Theotokos — God-Bearer
theh-oh-TOH-kos · Greek · Θεοτόκος
Theotokos means "God-bearer" — the one who gave birth to God. It is a title given to Mary not to exalt her above Christ, but to safeguard the truth about Christ: that the child born of her was not merely human, but the eternal Word made flesh.
The word combines theos (God) and tokos (the one who gives birth). It does not mean that Mary created God or gave God his divine nature. It means that the Person born of her — the one hypostasis of Christ — is God.
The title was formally affirmed at the Council of Ephesus in 431 AD, against Nestorius, who preferred the term Christotokos (Christ-bearer) — suggesting that Mary bore only the human nature of Christ, not the divine Person. The Church rejected this as a division of Christ into two subjects.
Theotokos is ultimately a Christological title, not a Mariological one. To say Mary is the God-bearer is to say that the child in her womb was one Person — the eternal Son — possessing both a divine and a human nature. If Mary bore only a human being to whom God was later joined, then the Incarnation is not real — God did not truly become flesh.
The title therefore stands as a guardian of the Hypostatic Union: one Person, two natures, without division or separation. What happened in Mary's womb was not the creation of a human container for divinity, but the entrance of the eternal Word into human life from within.

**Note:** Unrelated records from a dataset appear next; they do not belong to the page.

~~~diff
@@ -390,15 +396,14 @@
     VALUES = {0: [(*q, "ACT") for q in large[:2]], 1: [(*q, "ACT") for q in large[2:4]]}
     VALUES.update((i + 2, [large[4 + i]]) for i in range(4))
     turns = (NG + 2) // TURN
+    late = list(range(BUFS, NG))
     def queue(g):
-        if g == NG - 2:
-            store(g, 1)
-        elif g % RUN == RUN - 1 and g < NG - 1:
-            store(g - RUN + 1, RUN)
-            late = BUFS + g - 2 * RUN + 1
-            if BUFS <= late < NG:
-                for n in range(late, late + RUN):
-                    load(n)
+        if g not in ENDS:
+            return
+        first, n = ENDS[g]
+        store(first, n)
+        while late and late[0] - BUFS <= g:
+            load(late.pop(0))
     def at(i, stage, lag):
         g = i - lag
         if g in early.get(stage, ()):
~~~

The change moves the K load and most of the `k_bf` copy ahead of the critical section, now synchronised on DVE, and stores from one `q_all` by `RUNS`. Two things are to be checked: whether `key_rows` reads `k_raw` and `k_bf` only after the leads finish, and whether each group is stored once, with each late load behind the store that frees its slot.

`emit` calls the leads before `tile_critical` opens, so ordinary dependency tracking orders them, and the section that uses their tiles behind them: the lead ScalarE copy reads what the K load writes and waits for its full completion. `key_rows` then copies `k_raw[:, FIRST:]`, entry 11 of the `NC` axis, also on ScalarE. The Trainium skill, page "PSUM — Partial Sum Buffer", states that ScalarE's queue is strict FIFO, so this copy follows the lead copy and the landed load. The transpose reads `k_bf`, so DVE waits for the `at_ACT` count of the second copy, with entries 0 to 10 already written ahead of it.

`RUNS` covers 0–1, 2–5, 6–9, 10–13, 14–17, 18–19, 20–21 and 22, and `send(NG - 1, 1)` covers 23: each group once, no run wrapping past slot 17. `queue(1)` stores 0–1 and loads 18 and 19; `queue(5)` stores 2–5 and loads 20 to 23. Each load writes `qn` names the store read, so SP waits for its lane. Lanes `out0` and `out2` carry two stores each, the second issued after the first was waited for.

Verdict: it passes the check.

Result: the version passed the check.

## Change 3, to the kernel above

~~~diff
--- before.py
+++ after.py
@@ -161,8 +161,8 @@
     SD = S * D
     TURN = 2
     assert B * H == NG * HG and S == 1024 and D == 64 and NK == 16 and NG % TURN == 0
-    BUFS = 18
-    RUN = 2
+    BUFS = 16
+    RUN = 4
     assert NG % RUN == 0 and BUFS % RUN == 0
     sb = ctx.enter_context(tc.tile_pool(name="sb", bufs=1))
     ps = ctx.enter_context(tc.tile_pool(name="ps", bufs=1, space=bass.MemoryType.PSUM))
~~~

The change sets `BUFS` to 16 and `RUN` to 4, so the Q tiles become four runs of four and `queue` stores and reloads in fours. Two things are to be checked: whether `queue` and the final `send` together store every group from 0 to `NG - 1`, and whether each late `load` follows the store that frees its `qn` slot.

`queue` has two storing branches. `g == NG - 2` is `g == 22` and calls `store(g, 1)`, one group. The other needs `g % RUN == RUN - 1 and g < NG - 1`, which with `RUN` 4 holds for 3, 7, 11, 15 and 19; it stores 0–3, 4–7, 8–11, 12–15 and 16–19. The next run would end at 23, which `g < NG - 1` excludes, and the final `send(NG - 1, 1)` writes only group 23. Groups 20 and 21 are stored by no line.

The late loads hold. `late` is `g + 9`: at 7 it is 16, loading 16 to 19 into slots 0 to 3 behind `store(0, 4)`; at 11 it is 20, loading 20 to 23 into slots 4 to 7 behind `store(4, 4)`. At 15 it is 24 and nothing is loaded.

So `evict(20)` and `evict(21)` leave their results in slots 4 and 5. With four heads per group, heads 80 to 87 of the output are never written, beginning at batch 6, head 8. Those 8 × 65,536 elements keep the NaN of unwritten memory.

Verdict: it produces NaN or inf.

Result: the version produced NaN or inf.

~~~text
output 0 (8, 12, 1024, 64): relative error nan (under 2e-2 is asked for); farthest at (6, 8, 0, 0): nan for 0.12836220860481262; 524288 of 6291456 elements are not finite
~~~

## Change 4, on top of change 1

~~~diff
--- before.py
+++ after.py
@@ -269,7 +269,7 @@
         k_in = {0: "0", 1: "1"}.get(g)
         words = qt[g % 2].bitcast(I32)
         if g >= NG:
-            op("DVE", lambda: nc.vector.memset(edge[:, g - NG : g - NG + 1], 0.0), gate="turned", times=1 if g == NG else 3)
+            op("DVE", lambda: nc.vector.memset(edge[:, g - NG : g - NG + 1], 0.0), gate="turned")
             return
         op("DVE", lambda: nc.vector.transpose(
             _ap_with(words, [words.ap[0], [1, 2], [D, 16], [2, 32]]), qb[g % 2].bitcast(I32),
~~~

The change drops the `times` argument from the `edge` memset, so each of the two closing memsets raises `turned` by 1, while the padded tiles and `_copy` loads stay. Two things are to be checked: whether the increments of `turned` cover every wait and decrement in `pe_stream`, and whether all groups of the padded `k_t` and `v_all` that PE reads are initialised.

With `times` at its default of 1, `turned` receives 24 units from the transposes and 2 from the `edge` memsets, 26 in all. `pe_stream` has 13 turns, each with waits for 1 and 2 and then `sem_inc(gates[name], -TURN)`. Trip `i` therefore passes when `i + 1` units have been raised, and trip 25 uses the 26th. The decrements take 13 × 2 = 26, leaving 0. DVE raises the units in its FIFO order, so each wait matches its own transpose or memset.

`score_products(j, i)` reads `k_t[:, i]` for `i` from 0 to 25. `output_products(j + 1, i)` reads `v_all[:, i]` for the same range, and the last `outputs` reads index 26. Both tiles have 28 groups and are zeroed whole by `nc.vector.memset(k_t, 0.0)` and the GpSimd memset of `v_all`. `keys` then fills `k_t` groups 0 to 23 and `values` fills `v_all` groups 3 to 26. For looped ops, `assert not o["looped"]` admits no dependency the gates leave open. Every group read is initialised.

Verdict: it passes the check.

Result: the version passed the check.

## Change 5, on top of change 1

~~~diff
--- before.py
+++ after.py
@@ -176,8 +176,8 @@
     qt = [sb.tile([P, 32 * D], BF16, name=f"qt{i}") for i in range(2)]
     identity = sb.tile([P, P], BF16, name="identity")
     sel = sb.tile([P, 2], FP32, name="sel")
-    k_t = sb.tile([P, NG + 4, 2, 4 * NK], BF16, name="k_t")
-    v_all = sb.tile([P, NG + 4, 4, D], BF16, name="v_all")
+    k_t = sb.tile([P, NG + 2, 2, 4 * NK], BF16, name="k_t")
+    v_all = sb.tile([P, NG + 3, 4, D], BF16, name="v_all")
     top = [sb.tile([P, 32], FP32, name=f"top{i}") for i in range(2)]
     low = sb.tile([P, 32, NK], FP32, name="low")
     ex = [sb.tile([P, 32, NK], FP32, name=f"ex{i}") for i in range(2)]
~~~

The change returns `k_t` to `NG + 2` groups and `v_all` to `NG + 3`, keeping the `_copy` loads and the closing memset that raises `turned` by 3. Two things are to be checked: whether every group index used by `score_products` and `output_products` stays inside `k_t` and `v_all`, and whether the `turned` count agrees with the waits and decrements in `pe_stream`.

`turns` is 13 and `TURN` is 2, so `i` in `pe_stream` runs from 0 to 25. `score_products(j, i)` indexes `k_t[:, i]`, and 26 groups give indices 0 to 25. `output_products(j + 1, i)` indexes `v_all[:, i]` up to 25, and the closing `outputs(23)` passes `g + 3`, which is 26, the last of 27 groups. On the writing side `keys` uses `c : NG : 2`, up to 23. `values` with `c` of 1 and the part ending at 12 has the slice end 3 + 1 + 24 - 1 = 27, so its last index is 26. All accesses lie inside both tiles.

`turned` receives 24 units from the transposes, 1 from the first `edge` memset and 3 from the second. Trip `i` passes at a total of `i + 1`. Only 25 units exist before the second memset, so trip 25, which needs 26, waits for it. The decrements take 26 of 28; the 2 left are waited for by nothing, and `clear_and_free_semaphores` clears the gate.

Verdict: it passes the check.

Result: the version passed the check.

The Word became flesh and dwelt among us. — John 1:14
The mystical tradition sees in Mary and the title Theotokos a paradigm for the spiritual life: the soul that becomes fully receptive to God's Word can itself become, in a spiritual sense, a bearer of God. What happened uniquely in Mary — the Word taking flesh — is what theosis accomplishes in every soul that opens itself to grace.
This is why Mary holds such a central place in contemplative theology: she is the icon of receptivity, the human person who said yes to the divine descent and thereby became the means by which God entered the world.